Ancrée à Kastellaun, Laurence Ursulet participe régulièrement à la vie culturelle locale et régionale, à travers des expositions personnelles et collectives. Ses œuvres ont été présentées dans des galeries et espaces d’art qui mettent en avant son regard international et la dimension intime de son travail. Cette double inscription – locale et internationale – nourrit une démarche artistique qui dialogue avec le paysage rhénan, tout en restant profondément marquée par son origine française et ses collaborations de longue date avec des lieux d’art en France.

Dans son atelier, la démarche de Laurence Ursulet repose sur une attention particulière aux supports, aux transparences et aux superpositions. Les couches de matière, les lignes et les aplats de couleur se construisent progressivement, comme on compose un itinéraire ou un récit de voyage. Le temps du travail en atelier rejoint celui de la marche, de l’observation et de la rêverie, donnant naissance à des œuvres qui laissent toujours une place au silence, à l’inachevé et à l’interprétation du spectateur.
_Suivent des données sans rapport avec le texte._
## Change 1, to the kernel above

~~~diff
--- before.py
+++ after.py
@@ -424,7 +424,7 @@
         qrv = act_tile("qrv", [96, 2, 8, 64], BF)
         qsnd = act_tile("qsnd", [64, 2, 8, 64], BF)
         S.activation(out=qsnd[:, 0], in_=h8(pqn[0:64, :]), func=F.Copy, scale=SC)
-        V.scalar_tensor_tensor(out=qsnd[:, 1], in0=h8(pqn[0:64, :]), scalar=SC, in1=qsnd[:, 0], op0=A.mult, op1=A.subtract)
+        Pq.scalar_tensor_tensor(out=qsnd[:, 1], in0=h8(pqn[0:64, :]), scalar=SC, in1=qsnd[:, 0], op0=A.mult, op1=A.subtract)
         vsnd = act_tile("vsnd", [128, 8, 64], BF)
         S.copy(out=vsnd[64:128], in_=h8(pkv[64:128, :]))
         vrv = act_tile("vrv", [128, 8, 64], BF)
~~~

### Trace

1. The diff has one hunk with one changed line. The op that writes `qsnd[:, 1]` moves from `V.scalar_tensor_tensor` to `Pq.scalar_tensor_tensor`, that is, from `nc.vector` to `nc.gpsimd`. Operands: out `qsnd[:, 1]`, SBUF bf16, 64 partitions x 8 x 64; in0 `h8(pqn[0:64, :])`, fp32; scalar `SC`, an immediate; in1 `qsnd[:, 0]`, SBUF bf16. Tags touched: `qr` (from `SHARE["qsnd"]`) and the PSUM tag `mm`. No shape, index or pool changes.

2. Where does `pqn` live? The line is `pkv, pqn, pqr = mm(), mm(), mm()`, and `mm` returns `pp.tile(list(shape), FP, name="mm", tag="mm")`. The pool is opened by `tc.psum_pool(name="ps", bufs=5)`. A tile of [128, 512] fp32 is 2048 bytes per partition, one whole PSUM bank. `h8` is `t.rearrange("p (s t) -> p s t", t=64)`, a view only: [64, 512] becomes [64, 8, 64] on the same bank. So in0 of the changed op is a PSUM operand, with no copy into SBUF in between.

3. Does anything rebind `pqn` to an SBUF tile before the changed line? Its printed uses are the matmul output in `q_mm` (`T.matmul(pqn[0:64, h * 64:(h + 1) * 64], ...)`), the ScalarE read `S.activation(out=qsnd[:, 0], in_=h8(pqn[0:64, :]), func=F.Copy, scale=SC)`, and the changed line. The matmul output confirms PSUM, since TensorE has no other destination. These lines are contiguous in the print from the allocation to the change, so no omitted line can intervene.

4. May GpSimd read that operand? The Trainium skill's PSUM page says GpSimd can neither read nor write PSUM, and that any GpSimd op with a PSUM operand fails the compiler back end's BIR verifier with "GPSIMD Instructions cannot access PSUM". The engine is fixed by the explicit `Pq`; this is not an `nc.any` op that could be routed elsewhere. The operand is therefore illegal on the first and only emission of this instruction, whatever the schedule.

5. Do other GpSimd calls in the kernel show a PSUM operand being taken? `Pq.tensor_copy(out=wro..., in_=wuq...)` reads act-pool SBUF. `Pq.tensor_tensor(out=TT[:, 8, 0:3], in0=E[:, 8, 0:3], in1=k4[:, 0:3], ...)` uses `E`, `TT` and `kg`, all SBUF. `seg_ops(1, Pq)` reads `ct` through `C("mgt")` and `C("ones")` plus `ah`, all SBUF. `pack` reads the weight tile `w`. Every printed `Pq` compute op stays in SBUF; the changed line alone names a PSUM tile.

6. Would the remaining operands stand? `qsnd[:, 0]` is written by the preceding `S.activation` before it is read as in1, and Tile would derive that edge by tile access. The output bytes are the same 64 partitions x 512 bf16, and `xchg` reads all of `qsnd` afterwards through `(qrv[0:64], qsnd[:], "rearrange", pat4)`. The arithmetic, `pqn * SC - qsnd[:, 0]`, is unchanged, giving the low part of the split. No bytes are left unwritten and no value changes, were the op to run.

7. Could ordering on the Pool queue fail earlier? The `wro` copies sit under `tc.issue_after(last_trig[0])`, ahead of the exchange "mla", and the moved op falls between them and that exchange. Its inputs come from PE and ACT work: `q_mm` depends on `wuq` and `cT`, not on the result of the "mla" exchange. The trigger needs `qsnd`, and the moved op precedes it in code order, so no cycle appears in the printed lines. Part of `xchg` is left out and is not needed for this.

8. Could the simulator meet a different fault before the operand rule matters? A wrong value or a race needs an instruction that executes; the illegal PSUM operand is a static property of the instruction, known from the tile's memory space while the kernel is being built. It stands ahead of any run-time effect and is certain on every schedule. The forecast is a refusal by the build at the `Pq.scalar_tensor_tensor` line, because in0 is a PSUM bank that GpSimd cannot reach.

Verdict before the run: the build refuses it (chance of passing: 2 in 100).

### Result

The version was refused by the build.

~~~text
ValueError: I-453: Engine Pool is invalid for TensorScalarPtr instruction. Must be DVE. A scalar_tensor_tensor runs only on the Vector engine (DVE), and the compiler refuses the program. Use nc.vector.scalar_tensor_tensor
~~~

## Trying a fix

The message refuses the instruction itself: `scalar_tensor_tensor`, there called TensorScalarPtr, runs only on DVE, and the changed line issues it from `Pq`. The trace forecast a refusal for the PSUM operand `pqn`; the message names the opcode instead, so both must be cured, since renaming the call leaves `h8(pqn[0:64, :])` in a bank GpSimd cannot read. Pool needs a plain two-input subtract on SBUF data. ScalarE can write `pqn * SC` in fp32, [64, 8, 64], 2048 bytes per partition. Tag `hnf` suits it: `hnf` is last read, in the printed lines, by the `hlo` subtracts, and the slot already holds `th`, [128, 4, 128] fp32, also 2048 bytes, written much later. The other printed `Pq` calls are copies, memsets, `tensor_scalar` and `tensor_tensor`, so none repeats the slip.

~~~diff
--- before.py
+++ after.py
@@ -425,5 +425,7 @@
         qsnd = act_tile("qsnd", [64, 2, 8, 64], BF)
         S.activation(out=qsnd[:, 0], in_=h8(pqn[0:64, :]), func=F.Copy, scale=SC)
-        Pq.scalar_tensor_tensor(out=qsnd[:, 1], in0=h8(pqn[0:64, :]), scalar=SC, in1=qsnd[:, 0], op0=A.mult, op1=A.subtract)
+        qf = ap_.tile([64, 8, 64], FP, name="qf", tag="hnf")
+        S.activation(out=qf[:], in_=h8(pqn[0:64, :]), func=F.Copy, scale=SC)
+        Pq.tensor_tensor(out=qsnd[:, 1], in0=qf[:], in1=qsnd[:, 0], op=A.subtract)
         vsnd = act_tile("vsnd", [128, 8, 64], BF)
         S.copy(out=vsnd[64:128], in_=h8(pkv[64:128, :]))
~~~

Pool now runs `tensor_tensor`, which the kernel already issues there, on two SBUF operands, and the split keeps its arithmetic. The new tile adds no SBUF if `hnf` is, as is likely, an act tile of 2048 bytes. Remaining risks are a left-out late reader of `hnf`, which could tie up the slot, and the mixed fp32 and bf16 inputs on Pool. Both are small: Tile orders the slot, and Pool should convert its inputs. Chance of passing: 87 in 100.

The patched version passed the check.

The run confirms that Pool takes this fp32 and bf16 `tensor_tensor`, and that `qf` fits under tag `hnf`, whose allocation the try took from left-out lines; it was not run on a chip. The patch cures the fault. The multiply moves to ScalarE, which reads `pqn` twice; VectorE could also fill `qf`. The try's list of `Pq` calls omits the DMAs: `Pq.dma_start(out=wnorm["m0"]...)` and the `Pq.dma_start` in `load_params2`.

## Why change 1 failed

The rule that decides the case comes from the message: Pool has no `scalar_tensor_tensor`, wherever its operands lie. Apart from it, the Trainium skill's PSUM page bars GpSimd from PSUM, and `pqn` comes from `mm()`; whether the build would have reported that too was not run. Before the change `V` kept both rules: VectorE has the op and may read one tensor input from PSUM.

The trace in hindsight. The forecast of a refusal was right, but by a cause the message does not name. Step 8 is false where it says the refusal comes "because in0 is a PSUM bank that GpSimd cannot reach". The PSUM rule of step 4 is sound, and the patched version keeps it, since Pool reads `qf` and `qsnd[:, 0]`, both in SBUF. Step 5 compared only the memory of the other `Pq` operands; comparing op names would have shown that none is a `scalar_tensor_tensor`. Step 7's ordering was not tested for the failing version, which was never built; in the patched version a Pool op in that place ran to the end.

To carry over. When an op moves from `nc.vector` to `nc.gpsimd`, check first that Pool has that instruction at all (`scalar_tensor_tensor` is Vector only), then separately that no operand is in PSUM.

À travers ses expositions à Kastellaun et ailleurs, Laurence Ursulet invite le public à ralentir, à regarder autrement les cartes et les paysages qui nous entourent, réels ou imaginaires. Son travail propose une expérience sensible du monde, où chaque tableau devient une étape, une halte ou un point de départ vers un territoire intérieur à découvrir.

Eva, Helena, Maria, Sofia,
Quatre symboles féminins, une seule histoire à raconter.
Je pénètre dans un rêve éveillé, un flux sous-cutané où, par la convergence de symboles et de mythes, la femme se réinvente sans cesse.
Le collage est l'art de déchirer, de superposer et de révéler ce qui se cache en dessous, comme les strates de l'inconscient.
Nous déchirons un manifeste du conformisme, et en dessous, émerge un rêve plus authentique, plus sauvage.
Quatre strates se superposent :
Ève, la première, la plus ancienne, la plus blessée. Elle sait qu'elle doit quitter le jardin ; derrière elle, nous apercevons des rêves de naissance, du sein cosmique. Ève est l'état onirique originel, la nymphe : la femme avant qu'on lui dise qui elle devrait être.
Sous cette strate, Hélène, la jeune femme qui pleure et rit à la fois. Nous repensons à Perséphone, enlevée et victime d'elle-même.
Elle tient un miroir qui reflète des océans intérieurs déchaînés. Elle incarne l'éveil émotionnel ; son corps est un paysage vivant qui, simultanément, se noie et se sauve.
Et puis il y a Maria, mère et sorcière. Son corps est une cathédrale gothique en ruine, mais son cœur est un livre ouvert dont les pages voltigent comme des papillons noirs. Maria représente la profondeur psychologique : l'âge où une femme comprend que l'amour, la maternité, la colère, le désir et la mort ne sont pas des phases, mais des fragments d'un même rêve.
Enfin, il y a Sofia, son drap encore humide. La sage, la dernière, mais aussi la guerrière. Elle ne pleure plus ; elle recolle et réassemble les morceaux déchirés des trois autres. Ses yeux sont des galaxies, et autour d'elle flottent les fragments d'Ève, d'Hélène et de Maria comme des constellations. Ils ne sont plus séparés et forment un rêve lucide. Sofia représente l'intégration, la femme qui a traversé tous les états oniriques et qui décide maintenant de la forme que prendra le prochain rêve.
Nous ne sommes pas une histoire, mais un collage d'histoires qui ont été collées sur nous.